Prosecutor Jeff Dusek, given the opportunity to respond late in the afternoon, began by saying he hardly knew "where to start."

"You were told to expect a rebuttal," he said, "and you are going to be given a rebuttal, when you are told falsehoods, misrepresentations, total distortions throughout the entire closing argument."

The prosecutor said he had moral and legal problems with what Westerfield "did to that child."

Return to recovery scene

Earlier, Feldman had sought to remind jurors that the 50-year-old design engineer could not be placed off Dehesa Road where Danielle van Dam's body was recovered.

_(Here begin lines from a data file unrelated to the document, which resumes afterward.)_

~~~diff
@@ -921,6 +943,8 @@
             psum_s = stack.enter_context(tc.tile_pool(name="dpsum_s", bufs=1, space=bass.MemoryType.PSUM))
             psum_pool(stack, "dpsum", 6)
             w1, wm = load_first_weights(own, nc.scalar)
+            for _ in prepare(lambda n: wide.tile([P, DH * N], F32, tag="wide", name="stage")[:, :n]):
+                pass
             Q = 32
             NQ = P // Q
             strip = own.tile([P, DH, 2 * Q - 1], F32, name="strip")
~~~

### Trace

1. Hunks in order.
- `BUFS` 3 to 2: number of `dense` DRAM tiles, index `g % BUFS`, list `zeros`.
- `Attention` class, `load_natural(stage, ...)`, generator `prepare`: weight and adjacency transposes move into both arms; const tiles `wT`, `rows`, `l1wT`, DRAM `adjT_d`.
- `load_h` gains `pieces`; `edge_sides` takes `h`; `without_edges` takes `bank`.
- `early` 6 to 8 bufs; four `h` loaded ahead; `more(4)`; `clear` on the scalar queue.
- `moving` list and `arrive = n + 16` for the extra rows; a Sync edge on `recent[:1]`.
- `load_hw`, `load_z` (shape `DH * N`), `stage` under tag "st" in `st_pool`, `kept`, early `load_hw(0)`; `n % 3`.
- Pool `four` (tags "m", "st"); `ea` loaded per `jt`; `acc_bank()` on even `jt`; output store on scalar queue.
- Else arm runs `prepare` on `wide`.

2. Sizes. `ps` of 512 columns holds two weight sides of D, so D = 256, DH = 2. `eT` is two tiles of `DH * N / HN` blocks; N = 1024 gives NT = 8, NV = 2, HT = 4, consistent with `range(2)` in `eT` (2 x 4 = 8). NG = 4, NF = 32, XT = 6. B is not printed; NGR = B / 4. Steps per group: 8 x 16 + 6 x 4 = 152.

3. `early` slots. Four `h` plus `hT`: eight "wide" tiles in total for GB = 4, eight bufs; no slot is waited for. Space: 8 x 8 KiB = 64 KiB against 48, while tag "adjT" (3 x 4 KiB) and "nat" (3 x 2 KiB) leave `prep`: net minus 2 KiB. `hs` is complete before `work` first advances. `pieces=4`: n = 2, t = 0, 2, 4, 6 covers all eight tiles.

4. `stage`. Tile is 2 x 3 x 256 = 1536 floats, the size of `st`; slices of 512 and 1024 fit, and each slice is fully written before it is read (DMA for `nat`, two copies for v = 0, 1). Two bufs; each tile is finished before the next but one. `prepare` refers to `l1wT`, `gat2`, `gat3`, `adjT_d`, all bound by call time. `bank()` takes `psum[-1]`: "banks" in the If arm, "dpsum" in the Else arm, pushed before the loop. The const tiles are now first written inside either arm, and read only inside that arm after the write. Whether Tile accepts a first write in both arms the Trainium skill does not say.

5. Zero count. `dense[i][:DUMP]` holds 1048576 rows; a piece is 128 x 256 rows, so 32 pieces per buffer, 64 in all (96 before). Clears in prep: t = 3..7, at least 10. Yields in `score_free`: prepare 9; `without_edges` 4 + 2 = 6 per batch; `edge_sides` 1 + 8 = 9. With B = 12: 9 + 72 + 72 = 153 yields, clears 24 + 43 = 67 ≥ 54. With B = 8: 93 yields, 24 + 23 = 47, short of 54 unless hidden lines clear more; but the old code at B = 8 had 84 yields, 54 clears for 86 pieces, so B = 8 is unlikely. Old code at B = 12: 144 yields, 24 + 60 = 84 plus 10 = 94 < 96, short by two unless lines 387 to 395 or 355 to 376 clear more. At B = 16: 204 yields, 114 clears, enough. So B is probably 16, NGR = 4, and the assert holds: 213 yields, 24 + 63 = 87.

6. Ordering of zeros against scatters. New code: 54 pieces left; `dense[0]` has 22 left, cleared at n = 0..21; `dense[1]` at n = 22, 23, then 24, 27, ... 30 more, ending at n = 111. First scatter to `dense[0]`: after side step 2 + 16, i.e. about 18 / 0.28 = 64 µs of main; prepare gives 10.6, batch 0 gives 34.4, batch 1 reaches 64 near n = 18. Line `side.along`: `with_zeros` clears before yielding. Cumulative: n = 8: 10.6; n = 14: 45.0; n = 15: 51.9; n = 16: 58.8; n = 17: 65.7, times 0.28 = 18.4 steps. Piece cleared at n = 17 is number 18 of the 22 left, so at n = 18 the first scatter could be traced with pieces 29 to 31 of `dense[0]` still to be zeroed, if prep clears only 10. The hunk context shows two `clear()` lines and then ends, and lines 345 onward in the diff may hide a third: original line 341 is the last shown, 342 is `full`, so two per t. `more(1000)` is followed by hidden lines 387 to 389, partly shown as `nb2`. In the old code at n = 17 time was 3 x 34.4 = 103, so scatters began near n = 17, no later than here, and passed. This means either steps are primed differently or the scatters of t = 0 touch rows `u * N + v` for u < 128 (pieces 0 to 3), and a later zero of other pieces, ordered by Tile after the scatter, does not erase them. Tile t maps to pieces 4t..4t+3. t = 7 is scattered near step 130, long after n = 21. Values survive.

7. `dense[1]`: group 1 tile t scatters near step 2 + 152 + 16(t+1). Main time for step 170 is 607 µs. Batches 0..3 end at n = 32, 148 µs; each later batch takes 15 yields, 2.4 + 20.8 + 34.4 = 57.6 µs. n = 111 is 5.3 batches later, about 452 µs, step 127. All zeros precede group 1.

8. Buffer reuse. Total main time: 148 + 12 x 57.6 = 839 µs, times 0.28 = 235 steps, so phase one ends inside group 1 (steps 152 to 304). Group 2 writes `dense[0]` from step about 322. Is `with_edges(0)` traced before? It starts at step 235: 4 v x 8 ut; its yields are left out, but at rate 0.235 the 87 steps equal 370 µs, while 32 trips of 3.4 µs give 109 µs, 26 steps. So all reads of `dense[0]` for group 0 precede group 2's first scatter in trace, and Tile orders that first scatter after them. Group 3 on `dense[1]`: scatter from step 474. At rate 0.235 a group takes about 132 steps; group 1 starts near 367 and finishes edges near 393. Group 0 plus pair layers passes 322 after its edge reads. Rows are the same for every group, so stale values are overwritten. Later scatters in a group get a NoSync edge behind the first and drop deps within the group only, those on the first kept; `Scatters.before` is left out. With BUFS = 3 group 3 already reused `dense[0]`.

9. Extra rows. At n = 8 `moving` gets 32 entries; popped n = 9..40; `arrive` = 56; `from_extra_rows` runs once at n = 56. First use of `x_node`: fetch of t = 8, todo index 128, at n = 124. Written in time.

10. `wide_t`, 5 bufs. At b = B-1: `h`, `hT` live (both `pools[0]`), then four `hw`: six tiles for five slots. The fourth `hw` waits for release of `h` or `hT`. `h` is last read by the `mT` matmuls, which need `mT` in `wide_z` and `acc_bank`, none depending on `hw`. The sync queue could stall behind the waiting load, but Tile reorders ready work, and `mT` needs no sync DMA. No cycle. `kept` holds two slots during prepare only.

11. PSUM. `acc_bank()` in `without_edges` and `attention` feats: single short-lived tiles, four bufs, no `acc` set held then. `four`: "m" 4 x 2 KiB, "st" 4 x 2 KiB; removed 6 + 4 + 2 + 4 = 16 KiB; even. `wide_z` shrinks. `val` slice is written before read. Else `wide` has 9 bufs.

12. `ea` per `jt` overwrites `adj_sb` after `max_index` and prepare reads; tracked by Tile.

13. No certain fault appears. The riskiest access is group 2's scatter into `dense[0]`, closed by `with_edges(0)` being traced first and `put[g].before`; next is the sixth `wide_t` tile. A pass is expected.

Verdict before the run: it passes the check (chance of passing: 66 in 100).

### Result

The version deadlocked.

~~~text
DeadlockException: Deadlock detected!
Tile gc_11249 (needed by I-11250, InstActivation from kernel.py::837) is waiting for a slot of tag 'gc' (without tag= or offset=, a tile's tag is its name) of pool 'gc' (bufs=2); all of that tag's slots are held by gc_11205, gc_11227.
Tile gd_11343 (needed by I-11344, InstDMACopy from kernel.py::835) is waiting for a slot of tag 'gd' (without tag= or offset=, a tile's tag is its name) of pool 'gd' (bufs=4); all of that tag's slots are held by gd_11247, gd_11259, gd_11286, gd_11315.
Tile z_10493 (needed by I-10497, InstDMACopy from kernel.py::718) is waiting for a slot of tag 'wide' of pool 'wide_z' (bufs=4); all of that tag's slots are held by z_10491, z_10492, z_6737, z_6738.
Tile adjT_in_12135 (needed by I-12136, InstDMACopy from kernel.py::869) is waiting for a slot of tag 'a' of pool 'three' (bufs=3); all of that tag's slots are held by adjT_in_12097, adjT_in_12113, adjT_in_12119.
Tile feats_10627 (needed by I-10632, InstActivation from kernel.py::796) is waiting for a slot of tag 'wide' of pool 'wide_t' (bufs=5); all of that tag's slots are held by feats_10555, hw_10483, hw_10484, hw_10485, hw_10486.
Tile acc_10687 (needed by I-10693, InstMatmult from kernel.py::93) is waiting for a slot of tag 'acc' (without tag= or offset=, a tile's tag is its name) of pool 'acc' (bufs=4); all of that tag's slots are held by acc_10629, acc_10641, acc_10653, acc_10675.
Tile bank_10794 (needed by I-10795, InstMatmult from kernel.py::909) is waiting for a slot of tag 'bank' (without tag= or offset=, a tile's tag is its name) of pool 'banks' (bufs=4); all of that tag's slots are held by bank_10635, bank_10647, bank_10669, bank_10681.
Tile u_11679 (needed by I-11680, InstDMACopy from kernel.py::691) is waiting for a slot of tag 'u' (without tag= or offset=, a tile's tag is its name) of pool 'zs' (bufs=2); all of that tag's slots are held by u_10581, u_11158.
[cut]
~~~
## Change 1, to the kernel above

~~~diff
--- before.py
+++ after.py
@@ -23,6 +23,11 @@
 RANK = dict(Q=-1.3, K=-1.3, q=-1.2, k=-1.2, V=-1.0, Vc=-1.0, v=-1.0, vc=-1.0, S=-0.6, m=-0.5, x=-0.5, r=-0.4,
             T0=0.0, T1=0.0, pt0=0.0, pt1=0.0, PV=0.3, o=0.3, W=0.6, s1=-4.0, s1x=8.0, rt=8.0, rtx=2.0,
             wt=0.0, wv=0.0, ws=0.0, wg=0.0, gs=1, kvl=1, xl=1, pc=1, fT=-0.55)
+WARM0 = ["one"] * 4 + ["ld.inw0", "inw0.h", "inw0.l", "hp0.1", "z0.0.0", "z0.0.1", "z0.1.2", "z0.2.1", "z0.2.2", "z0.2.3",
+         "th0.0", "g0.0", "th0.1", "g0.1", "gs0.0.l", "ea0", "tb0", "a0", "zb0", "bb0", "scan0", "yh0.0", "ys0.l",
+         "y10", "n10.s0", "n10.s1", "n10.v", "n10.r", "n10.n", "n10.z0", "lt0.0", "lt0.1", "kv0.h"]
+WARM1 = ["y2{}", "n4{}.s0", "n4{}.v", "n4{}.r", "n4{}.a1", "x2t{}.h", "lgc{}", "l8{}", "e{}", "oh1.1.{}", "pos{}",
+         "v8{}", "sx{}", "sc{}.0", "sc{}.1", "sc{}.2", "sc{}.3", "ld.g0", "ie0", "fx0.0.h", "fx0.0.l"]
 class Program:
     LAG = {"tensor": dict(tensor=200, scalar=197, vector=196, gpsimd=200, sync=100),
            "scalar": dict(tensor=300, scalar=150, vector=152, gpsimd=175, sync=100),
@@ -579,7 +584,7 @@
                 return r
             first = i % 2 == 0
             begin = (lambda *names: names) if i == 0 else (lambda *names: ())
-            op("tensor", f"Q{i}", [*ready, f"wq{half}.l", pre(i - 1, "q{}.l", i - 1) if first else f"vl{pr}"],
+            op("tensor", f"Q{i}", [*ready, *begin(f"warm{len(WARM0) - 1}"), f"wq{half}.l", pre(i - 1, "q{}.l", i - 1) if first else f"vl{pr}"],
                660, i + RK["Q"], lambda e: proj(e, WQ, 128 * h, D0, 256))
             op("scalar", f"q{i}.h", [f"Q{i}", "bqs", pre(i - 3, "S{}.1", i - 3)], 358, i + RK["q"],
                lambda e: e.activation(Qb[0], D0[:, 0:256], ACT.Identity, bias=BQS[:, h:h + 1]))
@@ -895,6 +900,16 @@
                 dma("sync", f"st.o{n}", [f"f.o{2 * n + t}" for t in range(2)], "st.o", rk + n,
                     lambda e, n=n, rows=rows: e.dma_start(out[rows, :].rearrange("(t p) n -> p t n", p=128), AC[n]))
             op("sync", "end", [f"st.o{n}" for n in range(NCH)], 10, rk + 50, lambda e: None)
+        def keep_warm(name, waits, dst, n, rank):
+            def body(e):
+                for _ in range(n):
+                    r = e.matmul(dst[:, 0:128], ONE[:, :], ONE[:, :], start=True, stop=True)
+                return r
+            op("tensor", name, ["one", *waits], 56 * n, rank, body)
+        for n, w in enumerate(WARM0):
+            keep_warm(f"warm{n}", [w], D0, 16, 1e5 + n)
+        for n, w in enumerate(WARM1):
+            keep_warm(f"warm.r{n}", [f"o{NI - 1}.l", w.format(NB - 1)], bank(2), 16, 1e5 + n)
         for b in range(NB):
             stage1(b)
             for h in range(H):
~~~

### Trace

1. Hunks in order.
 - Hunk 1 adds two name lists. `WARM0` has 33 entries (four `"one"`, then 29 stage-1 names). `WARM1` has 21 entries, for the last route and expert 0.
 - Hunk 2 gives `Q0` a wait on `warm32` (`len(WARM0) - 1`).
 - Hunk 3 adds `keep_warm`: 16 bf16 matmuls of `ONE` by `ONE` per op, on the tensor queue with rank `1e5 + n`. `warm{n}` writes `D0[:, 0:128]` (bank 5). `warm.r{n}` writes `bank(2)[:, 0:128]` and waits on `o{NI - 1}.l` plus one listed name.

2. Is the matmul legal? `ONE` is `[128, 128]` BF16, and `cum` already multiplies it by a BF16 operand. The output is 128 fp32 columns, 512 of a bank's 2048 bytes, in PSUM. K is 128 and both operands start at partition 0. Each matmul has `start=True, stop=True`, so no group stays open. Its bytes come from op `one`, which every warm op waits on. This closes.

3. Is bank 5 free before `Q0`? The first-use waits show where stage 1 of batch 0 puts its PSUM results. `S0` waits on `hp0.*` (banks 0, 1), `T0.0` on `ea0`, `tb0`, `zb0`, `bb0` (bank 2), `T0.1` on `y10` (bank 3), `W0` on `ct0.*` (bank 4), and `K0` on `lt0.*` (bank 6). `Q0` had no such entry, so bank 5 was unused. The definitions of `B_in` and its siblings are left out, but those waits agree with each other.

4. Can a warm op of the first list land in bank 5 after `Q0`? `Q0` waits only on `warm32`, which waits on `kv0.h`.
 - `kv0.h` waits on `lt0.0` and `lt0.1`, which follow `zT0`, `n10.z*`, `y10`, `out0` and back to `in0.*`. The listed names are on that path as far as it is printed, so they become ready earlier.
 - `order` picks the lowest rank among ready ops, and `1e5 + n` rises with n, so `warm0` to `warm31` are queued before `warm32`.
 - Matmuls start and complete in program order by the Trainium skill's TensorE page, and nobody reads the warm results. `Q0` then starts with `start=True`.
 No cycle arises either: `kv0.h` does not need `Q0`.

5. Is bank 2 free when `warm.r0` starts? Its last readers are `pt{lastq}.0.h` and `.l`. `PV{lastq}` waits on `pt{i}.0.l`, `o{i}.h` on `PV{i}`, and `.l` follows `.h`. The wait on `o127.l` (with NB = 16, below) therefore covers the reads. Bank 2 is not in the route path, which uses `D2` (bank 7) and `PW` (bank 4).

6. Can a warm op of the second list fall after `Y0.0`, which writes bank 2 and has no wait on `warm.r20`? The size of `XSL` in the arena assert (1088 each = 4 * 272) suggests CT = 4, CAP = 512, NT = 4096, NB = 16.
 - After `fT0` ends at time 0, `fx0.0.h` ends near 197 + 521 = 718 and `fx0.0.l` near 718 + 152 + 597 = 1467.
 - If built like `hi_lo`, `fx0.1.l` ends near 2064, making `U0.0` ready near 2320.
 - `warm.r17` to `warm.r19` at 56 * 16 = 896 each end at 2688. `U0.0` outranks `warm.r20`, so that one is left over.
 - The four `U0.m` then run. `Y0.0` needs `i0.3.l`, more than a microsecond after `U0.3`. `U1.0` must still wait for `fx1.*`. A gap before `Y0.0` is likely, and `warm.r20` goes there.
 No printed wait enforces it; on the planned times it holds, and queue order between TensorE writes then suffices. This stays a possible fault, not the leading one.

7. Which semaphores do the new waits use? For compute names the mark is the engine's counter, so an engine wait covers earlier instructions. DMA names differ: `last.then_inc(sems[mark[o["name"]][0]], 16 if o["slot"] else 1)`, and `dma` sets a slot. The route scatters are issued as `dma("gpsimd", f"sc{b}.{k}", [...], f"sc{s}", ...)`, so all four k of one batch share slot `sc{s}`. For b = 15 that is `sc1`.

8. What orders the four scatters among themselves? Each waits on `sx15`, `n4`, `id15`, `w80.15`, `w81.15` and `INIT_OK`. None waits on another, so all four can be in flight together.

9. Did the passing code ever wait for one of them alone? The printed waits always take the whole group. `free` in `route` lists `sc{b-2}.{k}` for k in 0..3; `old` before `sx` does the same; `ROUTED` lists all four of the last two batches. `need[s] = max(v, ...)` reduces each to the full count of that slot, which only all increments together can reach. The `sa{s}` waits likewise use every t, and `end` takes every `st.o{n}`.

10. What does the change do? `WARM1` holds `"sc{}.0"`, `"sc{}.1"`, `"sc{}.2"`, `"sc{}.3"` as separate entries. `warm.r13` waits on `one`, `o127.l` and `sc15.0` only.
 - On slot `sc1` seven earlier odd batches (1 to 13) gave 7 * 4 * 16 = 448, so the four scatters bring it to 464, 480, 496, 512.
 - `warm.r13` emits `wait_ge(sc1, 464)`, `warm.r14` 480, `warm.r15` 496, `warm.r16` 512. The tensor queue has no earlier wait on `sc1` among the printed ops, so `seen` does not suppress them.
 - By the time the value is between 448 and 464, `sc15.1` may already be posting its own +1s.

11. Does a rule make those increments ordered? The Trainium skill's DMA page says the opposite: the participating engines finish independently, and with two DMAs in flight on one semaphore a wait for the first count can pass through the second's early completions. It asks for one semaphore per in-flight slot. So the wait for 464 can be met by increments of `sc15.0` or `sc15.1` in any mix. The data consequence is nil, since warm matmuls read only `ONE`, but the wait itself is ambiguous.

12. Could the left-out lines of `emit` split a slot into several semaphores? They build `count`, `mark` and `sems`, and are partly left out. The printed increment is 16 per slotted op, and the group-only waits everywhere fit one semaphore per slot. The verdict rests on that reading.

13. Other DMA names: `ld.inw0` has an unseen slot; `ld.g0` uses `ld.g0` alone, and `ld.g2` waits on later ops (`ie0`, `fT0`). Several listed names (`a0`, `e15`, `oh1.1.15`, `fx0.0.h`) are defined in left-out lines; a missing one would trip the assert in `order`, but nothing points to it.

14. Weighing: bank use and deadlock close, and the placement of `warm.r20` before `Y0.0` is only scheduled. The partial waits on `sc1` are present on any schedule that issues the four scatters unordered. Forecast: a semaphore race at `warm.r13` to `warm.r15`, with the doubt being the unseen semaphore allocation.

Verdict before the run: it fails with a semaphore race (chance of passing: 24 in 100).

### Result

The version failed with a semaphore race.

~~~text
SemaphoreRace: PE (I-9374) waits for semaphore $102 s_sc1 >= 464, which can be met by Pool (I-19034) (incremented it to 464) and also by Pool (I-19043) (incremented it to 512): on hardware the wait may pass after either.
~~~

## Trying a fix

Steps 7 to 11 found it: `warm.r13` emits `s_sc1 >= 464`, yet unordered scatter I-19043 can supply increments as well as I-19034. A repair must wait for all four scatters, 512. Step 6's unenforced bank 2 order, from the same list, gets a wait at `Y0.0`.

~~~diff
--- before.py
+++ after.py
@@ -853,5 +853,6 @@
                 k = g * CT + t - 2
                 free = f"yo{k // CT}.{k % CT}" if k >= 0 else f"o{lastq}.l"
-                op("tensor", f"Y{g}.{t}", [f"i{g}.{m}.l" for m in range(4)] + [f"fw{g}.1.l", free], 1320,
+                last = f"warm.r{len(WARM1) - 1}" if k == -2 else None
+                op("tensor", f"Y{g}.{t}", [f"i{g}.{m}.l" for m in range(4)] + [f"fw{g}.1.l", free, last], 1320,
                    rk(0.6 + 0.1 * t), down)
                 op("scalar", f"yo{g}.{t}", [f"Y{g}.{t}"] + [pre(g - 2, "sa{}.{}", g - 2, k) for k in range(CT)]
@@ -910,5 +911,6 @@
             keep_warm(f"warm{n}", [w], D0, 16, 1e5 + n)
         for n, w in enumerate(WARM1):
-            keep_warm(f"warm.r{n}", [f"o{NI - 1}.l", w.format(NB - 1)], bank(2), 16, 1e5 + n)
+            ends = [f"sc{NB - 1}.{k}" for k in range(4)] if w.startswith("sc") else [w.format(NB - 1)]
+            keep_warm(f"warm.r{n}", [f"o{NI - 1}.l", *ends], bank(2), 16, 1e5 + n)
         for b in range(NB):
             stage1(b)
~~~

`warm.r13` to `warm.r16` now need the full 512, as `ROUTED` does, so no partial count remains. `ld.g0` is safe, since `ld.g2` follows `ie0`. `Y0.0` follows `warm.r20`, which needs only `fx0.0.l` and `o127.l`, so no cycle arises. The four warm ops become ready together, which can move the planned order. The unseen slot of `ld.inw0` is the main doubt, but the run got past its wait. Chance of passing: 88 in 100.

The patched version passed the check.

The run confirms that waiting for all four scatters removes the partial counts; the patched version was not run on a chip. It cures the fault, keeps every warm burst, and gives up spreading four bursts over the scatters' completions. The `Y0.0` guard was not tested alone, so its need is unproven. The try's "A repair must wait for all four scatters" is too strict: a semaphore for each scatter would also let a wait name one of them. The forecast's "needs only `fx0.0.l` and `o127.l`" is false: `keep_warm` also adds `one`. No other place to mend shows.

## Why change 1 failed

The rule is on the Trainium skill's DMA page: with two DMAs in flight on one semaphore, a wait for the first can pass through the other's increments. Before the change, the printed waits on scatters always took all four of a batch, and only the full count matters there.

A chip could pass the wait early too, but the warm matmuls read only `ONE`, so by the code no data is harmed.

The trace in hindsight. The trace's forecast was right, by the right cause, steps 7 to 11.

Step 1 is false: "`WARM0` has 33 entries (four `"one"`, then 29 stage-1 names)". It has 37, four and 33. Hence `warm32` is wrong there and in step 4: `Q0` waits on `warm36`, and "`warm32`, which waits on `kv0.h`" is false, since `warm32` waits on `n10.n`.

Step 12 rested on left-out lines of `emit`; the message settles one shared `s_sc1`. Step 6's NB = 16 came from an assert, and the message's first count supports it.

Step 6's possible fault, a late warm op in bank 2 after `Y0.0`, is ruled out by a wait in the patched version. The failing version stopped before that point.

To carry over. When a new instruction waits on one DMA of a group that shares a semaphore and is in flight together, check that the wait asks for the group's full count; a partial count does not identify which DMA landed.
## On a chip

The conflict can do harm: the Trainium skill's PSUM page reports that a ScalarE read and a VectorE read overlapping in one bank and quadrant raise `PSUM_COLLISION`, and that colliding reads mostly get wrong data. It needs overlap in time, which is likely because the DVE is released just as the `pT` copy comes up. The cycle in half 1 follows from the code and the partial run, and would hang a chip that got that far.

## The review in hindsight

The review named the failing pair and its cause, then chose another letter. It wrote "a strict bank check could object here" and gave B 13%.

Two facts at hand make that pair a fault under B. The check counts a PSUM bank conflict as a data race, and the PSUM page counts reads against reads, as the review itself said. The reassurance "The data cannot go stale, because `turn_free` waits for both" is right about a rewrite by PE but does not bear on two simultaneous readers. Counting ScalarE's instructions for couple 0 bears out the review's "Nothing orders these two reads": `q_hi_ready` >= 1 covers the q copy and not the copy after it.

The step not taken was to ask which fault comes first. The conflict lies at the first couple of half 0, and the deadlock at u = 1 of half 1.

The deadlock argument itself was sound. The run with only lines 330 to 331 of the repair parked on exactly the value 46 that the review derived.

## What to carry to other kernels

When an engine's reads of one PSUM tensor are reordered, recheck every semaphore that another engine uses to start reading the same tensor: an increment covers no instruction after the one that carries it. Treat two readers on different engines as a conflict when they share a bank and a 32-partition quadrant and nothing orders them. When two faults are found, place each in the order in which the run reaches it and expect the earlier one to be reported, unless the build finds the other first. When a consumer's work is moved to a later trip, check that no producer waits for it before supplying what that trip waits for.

He showed them aerial photographs of the scene and wondered aloud why, as prosecutors have charged, his defendant would drive several hundred miles just to place her in that spot.

"It's narrow," he said of the two-lane roadway. "Where's the evidence anyone saw a motor home? Where's the evidence of David Westerfield (being) in Dehesa?"

Feldman noted the difficulty of accessing the site, pointing out that the area, up a steep bank, was so difficult to reach, steps were later added to it.

Feldman also noted that authorities were unable to identify a hair found underneath the body.

"Whose was it? It wasn't David Westerfield. It's not Danielle van Dam's. How could it have gotten there?"

The defense attorney also pointed out the area was used as a dump, with any number of possible sources of the orange fibers found on Danielle van Dam.

Turning his attention to autopsy evidence, he noted that there were no broken bones around the victim's neck, saying that proved the victim wasn't strangled or asphyxiated, as prosecutors contend.

 

Bug evidence

Feldman's closing argument also revisited the days of forensic entomological evidence. He pointed out that, based on the bug experts called, it would have been "impossible" for Westerfield to have placed the body there.

February's weather was hot, Feldman said, hot enough to promote the growth of bugs that entomologists have pointed to as evidence the victim's body could not have been exposed since early February. The victim's body was recovered Feb. 27.

Referring to earlier comments by Dusek that authorities didn't know the proper questions to ask of the bug experts, Feldman said:

"So they're going to say because they didn't ask the right questions we should convict David Westerfield?"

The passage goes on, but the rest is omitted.